I come from a prompt family. We are all prompt. And yet we’re a family of step and half siblings, so it’s a dominant gene that runs in two separate bloodlines, which suggests that this was ordained by God. When I mentioned we arrived at the restaurant fifteen minutes early, that was just me and my parents. My brother and his family had been there five minutes already.
“I’m here! But don’t rush.” That’s perhaps the most common text I send to my friends. If I’m picking them up, I will inevitably arrive while they are still in a reasonable period of getting ready. I try to be late. I make myself wait beyond what I think is a reasonable time to leave, and yet somehow I am still early. And I’m not making up lost time by speeding. A wormhole just opens up.
Now, I don’t claim to be a therapist, but I think this has something to do with the scrabbling to be in control of a situation. Being late makes me feel as if I’m free falling.
recently wrote a post about reoccurring dreams, and it reminded me of one particular nagging dream that pops up whenever my life feels particularly out of control: driving a car from the backseat. Usually someone is in the front, incapacitated, and I have to figure out how to steer over the headrest with no access to the brake. If it’s a particularly stressful time in my life, my subconscious throws in what it perceives to be the pinnacle of unpredictability: a grey-black, chugging tornado.Being on time (and by that I mean early) requires all my ducks to be in a row, which is exactly how I like my ducks. I like the process of organizing those ducks. I like the math it takes to calculate time of departure, having my clothes all sorted out if it’s an early morning venture, and then when I inevitably get to my destination ten minutes early, it’s rather peaceful to just sit in the driveway and admire my friend’s azaleas like a weirdo. When it comes to movies, I get to see not only all of the trailers but the screen’s brandname. I see the room when it’s lit up and the employees are sweeping up popcorn from the last movie. “Wow, must’ve been a wild one,” I say as I scootch past giant garbage cans and choose one seat in a sea of empty chairs. You can see the floors where all the black linoleum is peeling. The floor-to-ceiling velvet curtains are blotched in soda stains. Being early gets you that sort of insider privilege.

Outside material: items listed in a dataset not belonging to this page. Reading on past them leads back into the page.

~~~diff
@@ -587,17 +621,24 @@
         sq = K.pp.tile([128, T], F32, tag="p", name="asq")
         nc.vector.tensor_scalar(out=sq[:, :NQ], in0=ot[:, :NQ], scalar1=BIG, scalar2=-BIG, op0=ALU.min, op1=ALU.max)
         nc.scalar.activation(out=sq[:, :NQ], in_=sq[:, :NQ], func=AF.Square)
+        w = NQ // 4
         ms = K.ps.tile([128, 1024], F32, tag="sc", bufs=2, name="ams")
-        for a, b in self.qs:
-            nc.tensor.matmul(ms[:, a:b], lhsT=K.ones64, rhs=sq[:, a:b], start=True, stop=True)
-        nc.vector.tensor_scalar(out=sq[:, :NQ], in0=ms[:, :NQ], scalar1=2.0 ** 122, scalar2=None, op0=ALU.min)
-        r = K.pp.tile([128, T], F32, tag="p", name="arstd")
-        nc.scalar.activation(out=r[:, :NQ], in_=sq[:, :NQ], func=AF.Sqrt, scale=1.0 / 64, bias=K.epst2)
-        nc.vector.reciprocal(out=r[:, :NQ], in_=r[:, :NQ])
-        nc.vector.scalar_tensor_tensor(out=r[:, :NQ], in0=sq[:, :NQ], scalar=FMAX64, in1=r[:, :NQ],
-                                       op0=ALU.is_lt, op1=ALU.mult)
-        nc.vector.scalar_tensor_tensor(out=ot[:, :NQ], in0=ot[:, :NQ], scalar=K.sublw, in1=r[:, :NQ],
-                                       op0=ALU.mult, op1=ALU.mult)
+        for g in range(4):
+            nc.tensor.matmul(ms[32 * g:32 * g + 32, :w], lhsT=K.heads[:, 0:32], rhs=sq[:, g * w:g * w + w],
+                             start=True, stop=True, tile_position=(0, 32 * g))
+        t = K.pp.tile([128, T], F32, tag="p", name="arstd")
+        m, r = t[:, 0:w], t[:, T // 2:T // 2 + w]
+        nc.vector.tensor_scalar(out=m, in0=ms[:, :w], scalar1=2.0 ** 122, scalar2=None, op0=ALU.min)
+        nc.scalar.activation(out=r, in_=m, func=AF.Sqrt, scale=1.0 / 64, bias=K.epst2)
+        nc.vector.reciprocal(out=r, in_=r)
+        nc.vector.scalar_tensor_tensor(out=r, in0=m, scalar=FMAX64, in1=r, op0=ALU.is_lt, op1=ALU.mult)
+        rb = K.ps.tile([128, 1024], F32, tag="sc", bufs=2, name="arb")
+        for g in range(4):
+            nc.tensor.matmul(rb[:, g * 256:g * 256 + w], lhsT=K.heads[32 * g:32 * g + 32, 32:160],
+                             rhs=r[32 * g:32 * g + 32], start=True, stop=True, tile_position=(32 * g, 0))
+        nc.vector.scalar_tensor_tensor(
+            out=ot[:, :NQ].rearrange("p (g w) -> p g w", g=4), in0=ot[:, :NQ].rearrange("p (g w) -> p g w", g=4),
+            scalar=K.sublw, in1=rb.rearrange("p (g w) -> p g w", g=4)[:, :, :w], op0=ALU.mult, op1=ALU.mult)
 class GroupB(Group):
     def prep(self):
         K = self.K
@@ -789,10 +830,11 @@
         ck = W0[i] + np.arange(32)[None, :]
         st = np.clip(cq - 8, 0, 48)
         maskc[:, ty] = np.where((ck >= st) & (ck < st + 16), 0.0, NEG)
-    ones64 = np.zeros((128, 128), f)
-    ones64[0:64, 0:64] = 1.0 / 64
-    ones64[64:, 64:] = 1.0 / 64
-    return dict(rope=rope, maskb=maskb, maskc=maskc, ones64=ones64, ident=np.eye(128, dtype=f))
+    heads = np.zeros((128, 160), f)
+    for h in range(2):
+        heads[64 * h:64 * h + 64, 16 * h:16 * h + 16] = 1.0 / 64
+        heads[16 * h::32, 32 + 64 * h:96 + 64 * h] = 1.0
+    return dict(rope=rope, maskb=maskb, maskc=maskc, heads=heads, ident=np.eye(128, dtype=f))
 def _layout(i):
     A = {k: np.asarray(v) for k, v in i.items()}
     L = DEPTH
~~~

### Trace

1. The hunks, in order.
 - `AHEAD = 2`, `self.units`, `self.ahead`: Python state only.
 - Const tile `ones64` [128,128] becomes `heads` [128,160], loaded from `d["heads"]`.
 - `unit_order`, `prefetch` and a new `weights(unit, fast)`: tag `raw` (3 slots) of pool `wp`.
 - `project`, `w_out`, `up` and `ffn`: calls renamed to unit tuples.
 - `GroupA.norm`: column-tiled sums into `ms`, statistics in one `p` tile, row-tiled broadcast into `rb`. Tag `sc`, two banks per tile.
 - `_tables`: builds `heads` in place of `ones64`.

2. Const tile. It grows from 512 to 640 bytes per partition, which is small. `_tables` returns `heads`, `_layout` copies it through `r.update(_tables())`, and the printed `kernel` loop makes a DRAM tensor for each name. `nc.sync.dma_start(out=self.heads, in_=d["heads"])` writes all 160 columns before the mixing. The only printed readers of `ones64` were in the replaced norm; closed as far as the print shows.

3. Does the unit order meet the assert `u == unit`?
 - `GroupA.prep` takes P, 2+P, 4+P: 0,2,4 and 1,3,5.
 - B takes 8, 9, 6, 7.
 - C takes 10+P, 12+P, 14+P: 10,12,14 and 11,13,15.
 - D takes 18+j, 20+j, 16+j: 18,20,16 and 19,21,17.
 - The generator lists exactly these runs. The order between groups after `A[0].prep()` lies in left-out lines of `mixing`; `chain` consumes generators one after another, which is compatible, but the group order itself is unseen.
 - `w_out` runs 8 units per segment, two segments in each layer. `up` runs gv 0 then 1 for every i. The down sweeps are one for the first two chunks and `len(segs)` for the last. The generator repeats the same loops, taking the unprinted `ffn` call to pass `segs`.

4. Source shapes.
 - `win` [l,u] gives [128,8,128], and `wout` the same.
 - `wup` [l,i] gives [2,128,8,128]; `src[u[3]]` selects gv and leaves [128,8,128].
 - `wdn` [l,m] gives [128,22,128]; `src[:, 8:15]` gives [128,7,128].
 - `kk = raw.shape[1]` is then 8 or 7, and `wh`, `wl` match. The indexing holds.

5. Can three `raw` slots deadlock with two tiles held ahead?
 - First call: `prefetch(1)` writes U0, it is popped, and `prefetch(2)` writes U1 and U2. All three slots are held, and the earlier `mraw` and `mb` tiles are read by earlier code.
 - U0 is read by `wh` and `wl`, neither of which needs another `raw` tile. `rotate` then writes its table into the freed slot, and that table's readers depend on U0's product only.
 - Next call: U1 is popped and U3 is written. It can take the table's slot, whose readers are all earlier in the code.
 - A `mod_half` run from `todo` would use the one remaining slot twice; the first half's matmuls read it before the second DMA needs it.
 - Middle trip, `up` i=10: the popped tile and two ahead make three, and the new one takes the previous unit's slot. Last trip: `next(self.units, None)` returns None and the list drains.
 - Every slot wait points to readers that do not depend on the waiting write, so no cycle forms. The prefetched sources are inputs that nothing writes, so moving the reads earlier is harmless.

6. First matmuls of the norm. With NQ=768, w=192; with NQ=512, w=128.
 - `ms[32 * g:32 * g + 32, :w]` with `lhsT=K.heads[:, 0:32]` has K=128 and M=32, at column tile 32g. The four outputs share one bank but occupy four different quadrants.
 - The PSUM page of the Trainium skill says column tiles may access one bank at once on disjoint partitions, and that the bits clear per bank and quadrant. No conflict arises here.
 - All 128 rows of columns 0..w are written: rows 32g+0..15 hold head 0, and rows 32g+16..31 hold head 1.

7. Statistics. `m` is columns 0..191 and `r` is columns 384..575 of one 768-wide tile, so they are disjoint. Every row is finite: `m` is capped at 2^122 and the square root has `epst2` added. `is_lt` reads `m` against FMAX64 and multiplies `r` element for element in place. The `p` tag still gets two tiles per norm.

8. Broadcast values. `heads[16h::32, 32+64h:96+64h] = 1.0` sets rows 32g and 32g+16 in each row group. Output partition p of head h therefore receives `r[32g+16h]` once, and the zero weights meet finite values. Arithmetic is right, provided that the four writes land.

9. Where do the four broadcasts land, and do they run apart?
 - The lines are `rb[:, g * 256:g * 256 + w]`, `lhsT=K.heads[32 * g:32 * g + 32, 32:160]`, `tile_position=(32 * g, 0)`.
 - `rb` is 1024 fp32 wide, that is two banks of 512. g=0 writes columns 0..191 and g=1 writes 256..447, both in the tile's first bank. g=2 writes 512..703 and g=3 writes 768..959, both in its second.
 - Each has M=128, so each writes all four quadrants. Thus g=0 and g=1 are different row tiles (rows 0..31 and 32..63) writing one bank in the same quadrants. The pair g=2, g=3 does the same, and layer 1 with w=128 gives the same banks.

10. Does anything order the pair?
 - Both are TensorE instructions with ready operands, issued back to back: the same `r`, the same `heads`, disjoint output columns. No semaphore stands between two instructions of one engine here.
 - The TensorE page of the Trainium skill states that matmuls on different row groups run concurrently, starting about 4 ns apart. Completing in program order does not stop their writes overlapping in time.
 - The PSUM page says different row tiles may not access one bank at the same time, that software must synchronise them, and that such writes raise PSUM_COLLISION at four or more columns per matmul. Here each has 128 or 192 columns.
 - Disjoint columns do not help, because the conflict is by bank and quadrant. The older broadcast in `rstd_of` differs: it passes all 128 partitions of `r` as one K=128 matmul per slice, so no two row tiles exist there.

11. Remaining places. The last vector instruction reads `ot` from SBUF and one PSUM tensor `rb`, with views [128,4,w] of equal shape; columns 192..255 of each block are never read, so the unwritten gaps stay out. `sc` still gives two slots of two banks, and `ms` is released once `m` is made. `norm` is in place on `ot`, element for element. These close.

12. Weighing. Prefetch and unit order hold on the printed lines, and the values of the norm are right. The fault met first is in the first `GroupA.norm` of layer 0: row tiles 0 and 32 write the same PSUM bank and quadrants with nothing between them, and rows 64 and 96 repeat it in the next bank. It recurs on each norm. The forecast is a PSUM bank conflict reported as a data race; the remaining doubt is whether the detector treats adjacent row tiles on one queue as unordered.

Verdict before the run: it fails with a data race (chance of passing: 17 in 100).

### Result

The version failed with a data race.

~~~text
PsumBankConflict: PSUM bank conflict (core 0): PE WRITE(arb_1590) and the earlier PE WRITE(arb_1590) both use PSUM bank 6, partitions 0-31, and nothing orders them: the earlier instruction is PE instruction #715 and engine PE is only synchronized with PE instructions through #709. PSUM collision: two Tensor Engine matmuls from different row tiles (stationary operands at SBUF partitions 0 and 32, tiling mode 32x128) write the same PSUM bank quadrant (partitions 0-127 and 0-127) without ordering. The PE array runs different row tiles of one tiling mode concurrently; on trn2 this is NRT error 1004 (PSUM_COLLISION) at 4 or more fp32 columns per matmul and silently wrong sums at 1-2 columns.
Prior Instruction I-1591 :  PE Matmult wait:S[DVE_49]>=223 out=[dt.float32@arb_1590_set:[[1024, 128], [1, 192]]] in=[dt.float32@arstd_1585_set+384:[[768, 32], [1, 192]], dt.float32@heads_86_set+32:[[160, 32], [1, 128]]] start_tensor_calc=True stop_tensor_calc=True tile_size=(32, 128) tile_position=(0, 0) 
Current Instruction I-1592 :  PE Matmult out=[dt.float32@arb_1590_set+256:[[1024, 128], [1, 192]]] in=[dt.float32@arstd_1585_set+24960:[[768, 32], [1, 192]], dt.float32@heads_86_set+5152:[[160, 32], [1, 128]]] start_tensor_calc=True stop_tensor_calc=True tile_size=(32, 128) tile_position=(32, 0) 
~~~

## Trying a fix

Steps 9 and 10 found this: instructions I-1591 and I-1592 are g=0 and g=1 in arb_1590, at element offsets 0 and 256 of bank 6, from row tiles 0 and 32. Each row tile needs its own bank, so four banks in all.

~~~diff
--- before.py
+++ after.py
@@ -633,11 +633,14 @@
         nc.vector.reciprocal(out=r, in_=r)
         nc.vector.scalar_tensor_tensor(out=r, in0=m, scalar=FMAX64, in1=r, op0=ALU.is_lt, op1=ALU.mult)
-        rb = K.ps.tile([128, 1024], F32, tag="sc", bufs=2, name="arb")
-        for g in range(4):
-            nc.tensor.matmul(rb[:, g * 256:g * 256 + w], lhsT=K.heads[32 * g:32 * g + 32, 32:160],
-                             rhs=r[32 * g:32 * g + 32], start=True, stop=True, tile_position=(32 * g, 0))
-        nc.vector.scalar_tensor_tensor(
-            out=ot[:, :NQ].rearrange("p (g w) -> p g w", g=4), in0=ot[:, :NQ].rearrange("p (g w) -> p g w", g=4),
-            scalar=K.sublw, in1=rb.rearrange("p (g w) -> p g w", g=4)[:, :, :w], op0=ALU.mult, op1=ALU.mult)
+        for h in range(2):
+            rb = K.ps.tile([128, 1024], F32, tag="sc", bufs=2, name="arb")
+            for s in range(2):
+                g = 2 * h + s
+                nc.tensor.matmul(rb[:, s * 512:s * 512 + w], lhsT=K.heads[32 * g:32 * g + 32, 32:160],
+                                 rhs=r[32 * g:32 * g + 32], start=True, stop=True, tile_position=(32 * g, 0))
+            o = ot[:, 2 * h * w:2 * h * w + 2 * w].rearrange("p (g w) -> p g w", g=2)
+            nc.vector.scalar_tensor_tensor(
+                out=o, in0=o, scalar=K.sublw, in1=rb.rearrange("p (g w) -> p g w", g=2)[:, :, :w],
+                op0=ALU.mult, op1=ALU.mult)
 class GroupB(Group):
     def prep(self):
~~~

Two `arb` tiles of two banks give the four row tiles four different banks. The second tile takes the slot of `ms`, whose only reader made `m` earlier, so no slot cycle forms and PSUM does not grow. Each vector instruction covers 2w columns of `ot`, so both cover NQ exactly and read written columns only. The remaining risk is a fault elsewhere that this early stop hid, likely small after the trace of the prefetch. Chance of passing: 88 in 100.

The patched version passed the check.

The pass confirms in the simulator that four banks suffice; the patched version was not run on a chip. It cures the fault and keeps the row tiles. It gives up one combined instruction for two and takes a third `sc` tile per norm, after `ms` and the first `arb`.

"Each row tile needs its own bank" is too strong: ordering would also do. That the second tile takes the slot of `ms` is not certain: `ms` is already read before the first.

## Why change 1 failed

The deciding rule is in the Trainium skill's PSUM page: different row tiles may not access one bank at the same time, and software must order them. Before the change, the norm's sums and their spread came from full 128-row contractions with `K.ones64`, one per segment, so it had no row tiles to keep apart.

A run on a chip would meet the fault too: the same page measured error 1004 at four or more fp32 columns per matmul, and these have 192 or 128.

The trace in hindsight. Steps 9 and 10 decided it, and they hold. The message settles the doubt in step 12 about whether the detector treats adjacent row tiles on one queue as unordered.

Recently Mother gave each of her kids a box of childhood mementos. Buried in the bottom of my box was my first grade report card. If you are remotely my age, perhaps you remember report cards being filled out by hand and reporting more than just academic competence. I got an S (satisfactory) for manners and an N (needs work) for paying attention, but what was most confounding was that I got a U (unsatisfactory) for being on time. On the flip side of the report card was my attendance record, and across the grid of days and weeks, the letter T popped up regularly like one long 9-month stutter.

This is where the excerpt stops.